You can easily bypass government restriction in future by using the VPN. It supports L2TP and PPTP.

Other settings shows UPnP agreements by devices.


The router uses a MediaTek MT7620A SOC which is supposed to be clocked at 580 MHz. But the router status shows an 800 MHz clock speed. Maybe the processor overclocked or it was just showing the wrong information. The router also packs a 128MB DDR2 RAM and 16 MB SPI flash memory. The 128MB RAM should be enough to handle the gargantuan amount of torrent connections created to download your favorite contents.

To measure the router’s performance, I did ping and speed test at 4 different straight line distance from the router. At 15ft there was a single wall and at 30 there was a two wall barrier. At 40 ft there was a three wall barrier when connected a Xiaomi Redmi Note 4G version. According to its official specification, it has 80.211 a/b/g/n/ac Wi-Fi receiver and supports both 2.4 GHz & 5 GHz bands.

The destination address was a BDIX connected IP which has an average ping of 5ms over Ethernet. Maximum transfer speed to destination IP was about 50 mbps.

2.4 GHz Band:

The router provided typical performance at 0ft. At 15ft the performance degradation was negligible. At 30ft signal became quite unstable and the transfer speed came down to as low as 19.25 Mbps while the average ping to destination increased to 19ms.
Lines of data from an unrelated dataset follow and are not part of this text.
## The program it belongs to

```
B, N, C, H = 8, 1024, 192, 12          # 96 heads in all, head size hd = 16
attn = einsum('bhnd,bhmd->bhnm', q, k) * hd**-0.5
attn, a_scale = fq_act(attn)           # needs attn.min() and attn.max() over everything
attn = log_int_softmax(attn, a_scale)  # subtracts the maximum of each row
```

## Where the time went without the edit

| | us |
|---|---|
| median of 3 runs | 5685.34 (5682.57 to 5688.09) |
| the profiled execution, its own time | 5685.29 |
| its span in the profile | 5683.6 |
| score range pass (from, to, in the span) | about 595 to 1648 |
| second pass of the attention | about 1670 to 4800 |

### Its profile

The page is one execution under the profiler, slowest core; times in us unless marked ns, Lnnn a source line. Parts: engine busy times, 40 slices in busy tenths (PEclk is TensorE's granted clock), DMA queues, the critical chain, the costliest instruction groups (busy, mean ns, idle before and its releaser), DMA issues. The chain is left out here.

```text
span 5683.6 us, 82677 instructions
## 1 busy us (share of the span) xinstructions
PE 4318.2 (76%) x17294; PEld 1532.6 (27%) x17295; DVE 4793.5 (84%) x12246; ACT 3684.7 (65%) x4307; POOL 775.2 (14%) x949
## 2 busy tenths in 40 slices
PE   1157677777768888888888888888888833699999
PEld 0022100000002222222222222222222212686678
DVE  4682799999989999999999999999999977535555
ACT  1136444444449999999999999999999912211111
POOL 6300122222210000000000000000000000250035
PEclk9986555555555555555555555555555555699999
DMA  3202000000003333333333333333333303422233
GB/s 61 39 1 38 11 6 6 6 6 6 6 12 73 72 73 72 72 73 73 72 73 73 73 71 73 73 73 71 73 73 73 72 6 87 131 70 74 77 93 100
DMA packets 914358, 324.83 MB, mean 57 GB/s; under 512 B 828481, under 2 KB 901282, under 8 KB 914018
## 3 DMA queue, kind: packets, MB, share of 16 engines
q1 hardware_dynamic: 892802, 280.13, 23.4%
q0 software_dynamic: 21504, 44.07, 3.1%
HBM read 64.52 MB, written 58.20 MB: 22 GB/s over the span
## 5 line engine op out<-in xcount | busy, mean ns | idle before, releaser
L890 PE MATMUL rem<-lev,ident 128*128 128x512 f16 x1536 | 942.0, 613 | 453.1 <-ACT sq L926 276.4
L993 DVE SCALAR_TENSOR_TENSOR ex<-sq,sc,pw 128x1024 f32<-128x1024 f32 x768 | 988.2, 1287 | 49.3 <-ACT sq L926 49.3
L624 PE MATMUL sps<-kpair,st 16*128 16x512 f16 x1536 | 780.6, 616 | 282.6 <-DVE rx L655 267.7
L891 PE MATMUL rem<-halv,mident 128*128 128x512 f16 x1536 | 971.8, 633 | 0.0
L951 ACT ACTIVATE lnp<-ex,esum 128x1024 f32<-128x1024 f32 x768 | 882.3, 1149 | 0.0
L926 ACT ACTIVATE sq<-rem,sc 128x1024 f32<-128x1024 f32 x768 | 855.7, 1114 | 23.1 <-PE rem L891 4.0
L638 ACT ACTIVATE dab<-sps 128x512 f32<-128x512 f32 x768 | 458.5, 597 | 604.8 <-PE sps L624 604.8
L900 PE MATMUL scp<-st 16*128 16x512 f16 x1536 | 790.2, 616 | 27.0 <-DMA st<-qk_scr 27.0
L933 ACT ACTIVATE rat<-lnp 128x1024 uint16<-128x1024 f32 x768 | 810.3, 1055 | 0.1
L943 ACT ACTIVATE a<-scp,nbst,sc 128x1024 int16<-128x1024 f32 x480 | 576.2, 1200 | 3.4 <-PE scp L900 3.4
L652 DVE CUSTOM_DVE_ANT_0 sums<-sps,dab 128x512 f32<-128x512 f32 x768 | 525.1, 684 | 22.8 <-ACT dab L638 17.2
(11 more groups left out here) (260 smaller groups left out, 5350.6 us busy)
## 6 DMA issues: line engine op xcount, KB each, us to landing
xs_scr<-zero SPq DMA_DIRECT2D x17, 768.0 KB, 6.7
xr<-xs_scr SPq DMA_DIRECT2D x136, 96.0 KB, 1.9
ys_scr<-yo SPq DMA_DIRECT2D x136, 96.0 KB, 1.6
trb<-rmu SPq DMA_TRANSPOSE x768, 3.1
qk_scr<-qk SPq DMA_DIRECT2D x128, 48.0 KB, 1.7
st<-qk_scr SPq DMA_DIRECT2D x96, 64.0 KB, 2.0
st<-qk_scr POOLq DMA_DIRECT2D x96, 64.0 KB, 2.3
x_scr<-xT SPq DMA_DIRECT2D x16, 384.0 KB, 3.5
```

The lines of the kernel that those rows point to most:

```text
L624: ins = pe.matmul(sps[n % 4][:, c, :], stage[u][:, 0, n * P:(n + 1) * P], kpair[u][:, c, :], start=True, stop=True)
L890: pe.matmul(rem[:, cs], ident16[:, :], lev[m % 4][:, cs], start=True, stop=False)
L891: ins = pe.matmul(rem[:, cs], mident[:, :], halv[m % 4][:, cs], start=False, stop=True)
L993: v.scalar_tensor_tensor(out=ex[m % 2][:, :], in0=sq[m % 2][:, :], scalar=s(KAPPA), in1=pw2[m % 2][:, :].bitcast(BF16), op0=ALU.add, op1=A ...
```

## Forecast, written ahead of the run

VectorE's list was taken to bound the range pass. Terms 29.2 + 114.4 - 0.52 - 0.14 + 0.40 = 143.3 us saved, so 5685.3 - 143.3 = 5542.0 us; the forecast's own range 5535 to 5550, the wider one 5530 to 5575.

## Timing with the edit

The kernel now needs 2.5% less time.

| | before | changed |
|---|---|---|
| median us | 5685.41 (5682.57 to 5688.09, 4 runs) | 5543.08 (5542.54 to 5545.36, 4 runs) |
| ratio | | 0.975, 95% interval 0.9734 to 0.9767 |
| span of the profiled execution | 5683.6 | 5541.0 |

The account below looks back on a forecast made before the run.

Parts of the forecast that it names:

At 40ft I got only 1 bar of signal. Ping time increased to 44ms.

5GHz Band:

At 0ft distance, I was able pull 64.57 Mbps download and 57.52 Mbps upload. After 15ft the transfer speed pattern was same as 2.4 GHz. Only difference is ping. Which skyrocketed to whopping 77ms at gateway. The signal got rocky too.
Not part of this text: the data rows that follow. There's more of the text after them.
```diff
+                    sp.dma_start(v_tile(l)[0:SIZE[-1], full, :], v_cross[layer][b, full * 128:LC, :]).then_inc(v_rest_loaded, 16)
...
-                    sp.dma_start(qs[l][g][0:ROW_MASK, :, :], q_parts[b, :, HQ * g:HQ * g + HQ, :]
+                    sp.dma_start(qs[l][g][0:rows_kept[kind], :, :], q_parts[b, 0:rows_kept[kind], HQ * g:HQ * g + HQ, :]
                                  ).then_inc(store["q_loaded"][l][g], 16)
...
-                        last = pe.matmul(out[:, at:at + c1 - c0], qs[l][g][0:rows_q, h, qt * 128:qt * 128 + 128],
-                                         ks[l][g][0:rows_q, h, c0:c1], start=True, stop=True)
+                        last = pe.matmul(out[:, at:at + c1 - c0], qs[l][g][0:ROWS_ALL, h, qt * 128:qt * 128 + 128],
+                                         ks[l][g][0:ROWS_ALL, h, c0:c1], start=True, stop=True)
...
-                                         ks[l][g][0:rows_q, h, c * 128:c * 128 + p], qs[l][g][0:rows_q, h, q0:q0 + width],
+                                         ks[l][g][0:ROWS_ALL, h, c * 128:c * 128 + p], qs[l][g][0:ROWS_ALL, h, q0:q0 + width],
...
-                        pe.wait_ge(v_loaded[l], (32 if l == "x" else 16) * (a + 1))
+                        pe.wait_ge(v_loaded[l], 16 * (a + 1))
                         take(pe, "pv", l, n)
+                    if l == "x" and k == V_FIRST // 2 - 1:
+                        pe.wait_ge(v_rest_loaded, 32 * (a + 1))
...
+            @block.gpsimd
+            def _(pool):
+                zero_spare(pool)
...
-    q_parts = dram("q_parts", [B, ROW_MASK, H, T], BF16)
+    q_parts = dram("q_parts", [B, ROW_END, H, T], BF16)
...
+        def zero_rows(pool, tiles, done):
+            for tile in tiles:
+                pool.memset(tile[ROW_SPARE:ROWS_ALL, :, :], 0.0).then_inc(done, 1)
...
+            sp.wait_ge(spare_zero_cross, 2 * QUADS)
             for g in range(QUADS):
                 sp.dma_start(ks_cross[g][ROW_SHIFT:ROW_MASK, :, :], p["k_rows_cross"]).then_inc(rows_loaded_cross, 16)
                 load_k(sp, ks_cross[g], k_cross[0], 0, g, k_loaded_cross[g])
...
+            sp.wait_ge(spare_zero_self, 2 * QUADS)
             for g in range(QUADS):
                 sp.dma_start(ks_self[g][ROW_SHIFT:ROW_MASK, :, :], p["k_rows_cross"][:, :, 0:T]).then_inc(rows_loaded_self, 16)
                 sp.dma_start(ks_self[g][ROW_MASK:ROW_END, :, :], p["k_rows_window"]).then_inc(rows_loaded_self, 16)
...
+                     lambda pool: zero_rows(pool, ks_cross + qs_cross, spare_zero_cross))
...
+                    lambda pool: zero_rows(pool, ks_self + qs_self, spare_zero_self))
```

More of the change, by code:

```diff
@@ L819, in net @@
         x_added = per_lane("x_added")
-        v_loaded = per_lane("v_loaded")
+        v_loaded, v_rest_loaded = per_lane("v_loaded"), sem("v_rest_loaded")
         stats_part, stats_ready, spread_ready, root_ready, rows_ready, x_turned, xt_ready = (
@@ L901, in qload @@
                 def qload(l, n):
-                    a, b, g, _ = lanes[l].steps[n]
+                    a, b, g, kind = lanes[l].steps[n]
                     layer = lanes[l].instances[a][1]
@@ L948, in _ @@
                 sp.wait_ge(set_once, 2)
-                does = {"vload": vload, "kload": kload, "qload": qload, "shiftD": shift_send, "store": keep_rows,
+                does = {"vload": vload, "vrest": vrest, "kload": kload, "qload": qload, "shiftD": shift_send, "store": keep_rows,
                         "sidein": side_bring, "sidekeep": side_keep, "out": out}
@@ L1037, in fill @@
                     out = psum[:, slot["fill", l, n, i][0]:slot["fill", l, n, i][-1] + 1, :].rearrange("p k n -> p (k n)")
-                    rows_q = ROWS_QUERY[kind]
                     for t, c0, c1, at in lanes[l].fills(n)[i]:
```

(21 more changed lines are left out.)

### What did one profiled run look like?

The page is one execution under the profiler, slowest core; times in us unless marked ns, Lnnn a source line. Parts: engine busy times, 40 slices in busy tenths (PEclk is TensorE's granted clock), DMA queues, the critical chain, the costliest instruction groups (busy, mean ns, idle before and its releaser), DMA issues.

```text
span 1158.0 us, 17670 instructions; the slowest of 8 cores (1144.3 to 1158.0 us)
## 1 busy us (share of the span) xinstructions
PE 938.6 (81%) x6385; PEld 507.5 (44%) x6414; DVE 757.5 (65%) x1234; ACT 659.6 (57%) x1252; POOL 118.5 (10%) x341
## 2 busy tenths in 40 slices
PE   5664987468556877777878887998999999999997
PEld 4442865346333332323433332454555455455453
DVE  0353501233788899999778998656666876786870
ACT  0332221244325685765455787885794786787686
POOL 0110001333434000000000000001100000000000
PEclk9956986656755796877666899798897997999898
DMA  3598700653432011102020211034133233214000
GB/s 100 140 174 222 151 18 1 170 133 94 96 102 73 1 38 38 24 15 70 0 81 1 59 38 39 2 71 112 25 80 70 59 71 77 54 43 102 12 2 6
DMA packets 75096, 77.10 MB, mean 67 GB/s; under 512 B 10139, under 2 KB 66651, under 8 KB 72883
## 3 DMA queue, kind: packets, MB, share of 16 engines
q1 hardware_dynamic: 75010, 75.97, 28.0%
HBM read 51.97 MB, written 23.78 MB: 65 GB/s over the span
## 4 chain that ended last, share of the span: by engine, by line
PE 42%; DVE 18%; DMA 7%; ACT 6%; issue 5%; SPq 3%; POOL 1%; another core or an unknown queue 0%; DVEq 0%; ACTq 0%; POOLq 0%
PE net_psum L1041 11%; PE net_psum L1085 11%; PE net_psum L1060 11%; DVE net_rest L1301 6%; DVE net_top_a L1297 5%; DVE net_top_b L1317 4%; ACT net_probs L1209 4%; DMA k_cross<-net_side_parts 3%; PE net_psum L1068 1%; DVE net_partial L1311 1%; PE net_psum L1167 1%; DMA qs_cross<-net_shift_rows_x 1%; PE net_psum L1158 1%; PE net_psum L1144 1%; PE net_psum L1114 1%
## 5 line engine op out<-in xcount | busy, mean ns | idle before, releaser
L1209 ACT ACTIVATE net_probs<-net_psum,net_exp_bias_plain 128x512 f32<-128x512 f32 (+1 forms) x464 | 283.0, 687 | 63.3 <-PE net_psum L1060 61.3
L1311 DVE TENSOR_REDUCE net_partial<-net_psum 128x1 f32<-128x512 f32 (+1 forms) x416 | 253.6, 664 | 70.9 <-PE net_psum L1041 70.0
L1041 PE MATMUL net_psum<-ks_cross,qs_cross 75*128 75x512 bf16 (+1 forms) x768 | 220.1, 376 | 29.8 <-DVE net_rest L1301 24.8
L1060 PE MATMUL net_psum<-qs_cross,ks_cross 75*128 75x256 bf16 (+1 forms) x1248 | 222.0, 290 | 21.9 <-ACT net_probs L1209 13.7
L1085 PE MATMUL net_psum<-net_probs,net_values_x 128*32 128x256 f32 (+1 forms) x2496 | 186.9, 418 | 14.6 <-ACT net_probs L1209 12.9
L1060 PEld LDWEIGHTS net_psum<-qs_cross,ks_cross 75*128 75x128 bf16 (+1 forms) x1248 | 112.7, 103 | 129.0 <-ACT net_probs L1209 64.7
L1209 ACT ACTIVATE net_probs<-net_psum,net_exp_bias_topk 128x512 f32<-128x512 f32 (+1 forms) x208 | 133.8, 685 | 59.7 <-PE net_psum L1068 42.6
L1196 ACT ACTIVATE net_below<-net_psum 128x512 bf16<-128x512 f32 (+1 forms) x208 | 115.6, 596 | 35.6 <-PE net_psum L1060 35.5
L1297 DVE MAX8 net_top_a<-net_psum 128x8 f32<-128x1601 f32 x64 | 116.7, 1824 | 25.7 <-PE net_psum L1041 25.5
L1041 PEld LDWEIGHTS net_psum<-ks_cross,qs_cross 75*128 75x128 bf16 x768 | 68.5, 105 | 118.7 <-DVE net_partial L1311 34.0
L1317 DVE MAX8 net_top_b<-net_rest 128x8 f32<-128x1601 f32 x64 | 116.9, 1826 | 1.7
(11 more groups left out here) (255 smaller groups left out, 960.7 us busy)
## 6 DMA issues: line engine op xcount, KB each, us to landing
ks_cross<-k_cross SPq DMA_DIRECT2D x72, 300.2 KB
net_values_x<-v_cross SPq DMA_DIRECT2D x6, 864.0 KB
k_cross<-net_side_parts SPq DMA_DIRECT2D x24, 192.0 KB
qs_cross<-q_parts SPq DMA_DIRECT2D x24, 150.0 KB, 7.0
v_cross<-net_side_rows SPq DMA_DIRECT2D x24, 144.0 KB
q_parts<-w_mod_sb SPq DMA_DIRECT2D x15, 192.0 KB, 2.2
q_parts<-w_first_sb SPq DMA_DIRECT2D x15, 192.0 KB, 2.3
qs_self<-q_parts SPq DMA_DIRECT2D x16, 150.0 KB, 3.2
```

Typical Wi-Fi routers have a nasty habit of hanging, restarting under load. This load can be from utorrent, high transfer speed or too many concurrent clients. Also there are some culprit handheld devices which used to make problems. Like the iPad Air. Recently an Xperia T of my cousin started to create problem. Every morning, I have to restart my TP-Link because it crashed over the night.
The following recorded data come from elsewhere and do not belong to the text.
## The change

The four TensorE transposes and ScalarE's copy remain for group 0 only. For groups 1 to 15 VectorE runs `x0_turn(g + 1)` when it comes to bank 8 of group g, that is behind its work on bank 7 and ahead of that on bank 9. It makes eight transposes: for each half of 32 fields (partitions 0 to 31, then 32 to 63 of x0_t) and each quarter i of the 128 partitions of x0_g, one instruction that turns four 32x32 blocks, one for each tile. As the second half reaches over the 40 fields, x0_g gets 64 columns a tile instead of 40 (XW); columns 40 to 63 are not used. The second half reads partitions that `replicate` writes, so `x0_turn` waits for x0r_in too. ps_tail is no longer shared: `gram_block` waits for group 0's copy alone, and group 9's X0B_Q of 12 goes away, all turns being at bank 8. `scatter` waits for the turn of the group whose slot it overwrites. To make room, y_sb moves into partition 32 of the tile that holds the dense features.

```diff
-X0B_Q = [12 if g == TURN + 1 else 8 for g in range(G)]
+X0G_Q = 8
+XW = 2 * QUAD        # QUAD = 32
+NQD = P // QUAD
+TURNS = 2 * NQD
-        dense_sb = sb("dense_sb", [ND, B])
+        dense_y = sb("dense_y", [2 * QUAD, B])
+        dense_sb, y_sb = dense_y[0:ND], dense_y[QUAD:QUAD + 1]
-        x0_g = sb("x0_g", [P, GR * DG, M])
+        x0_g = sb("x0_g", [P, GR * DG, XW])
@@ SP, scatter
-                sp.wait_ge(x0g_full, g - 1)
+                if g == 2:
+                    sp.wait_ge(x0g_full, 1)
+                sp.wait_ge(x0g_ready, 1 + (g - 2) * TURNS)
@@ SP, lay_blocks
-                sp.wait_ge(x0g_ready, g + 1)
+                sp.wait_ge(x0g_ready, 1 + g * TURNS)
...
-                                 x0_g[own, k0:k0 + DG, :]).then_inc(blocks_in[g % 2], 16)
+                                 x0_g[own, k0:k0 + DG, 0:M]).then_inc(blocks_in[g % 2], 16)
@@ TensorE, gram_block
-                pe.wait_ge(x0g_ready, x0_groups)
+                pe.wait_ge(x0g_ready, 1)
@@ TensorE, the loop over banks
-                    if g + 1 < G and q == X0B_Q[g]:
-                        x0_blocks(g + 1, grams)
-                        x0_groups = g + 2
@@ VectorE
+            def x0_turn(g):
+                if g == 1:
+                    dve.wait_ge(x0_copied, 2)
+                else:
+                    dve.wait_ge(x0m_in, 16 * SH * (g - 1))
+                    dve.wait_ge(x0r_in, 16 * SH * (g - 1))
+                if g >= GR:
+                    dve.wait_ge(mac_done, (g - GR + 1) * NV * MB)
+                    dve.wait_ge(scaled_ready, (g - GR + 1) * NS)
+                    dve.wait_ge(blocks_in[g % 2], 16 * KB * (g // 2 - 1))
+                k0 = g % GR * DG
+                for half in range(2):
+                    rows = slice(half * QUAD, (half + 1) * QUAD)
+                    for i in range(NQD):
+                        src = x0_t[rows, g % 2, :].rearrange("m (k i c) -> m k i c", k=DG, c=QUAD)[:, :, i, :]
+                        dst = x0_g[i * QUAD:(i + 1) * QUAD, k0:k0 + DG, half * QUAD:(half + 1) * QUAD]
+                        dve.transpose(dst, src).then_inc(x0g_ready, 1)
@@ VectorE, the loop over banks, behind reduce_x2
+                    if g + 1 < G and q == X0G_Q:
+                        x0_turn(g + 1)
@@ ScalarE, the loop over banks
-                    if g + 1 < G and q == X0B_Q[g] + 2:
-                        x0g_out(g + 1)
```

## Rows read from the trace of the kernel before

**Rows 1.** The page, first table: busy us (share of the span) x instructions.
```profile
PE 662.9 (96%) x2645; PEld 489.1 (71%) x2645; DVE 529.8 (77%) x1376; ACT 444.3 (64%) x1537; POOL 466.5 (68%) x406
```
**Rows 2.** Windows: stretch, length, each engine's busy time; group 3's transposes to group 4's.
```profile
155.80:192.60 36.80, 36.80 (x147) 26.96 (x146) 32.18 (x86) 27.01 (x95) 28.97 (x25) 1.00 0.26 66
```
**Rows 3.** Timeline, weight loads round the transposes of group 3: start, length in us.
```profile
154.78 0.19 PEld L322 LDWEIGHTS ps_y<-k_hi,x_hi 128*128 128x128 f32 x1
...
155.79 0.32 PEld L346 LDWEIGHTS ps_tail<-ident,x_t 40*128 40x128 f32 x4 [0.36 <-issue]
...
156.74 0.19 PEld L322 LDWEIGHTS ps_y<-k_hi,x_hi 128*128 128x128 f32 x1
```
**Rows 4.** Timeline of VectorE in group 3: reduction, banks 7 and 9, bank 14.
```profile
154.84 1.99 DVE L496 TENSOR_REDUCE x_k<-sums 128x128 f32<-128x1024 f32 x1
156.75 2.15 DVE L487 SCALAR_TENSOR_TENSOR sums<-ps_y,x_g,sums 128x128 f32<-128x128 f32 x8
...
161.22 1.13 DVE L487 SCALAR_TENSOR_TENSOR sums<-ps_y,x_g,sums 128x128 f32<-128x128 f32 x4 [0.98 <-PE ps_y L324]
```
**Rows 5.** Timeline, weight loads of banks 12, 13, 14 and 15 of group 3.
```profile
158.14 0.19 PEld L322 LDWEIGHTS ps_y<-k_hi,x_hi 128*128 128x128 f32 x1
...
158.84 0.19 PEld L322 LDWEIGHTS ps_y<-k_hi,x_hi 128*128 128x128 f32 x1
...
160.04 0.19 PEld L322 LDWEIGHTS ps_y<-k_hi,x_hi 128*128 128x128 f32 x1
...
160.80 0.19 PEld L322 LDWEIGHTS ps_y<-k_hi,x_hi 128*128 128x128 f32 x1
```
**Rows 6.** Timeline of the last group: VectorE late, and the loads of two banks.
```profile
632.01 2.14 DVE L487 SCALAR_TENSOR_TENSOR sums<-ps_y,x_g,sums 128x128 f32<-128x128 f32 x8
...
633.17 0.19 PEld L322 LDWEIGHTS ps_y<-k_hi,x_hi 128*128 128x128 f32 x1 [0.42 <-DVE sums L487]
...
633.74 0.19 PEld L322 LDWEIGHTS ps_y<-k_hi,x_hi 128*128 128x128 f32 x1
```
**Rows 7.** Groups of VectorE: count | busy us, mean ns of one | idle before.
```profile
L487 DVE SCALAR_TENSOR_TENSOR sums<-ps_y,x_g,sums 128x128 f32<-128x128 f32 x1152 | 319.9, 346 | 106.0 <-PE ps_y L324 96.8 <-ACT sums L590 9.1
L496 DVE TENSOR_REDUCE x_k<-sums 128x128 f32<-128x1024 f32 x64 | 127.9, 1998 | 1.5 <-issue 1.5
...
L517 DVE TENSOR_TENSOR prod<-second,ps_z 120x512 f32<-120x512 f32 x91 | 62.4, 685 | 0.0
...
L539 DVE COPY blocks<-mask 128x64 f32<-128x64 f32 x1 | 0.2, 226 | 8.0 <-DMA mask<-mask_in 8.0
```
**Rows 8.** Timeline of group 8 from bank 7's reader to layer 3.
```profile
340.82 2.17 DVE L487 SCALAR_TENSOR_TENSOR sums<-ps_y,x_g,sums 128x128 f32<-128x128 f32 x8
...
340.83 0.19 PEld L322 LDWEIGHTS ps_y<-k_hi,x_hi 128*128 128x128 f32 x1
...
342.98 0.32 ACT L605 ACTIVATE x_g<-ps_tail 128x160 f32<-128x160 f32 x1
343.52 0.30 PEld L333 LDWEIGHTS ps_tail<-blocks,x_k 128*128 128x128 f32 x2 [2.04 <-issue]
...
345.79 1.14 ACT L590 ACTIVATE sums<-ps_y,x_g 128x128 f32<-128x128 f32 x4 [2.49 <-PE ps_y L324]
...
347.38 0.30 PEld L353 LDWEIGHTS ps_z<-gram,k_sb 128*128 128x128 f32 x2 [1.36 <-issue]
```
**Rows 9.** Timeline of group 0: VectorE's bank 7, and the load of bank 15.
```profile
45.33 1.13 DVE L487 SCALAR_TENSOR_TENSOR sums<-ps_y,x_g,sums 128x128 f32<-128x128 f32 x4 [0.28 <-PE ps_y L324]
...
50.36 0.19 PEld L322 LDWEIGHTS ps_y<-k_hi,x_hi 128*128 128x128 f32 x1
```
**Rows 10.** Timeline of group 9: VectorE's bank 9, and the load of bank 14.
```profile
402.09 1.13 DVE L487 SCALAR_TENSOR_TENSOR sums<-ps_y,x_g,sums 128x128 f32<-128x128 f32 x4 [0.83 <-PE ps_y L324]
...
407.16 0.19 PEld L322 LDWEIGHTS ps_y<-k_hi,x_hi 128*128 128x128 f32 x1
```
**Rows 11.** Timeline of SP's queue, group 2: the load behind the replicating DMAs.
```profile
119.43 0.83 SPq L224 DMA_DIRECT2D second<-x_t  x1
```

Xiaomi router on the other hand, didn’t hang or crash once in the last 2 months. It provided rock-solid performance. My parents were happy because they could easily watch YouTube videos, browse Facebook and use viber/skype with my sister in abroad.


Conclusion: Xiaomi Mi router Mini is obviously a bang for the bucks in terms of performance. Despite being AC1200 router, the LAN & WAN ports are 100Mbps which can be downside for some enthusiast who are connected to a gigabit backbone. Another downside is that it has only 2 LAN ports. For some people, this can be a bummer. Also, Xiaomi doesn’t include any Ethernet cable.

The previous firmware was a total disgrace. When I first booted the router, I faced so many difficulties that I was compelled to stop. The Chinese manual didn’t help me at all. Most of the routers use as the IP for control panel. Surprisingly, this router uses as the LAN IP which I had to find by decoding the user manual written in Chinese. The original review which was based on the 0.7x firmware was not favorable. The setup phase was less user-friendly and the settings were confusing.

The update UI with the new firmware looks sleek. The setup phase is user-friendly. You can easily set it up by using some common sense. The device performed quiet then any of the device I used in this price range. I know the updated UI even though much more user friendly because of the language but good news is you can install any other DWRT or OpernWRT ROM in it. It works fine still. (For analysis on that wait for another review! ). This is the best bargain you can get at this price range and Xiaomi has done quite well for that. If you know what you are doing and want a superfast and efficient Wi-Fi then this device is for you!

You can get the device in Bangladesh via GadgetGang7!

Comments (5)
Add Comment
  • Martin

    Where is the review for installing OpenWRT?
    This one was very helpful.

    • Sazid Hossain Banna

      The review/tutorial for OpenWRT is in the process. I am busy with my thesis. Hence the delay

  • Dan

    Enjoyed reading your review on the Xiaomi Mini Router. Perhaps, you should do a comparison in signal range between this router and others within similar category.

    • Sazid Hossain Banna

      I would love to do that. But it totally depends on vendors providing me the routers to do a comparison review.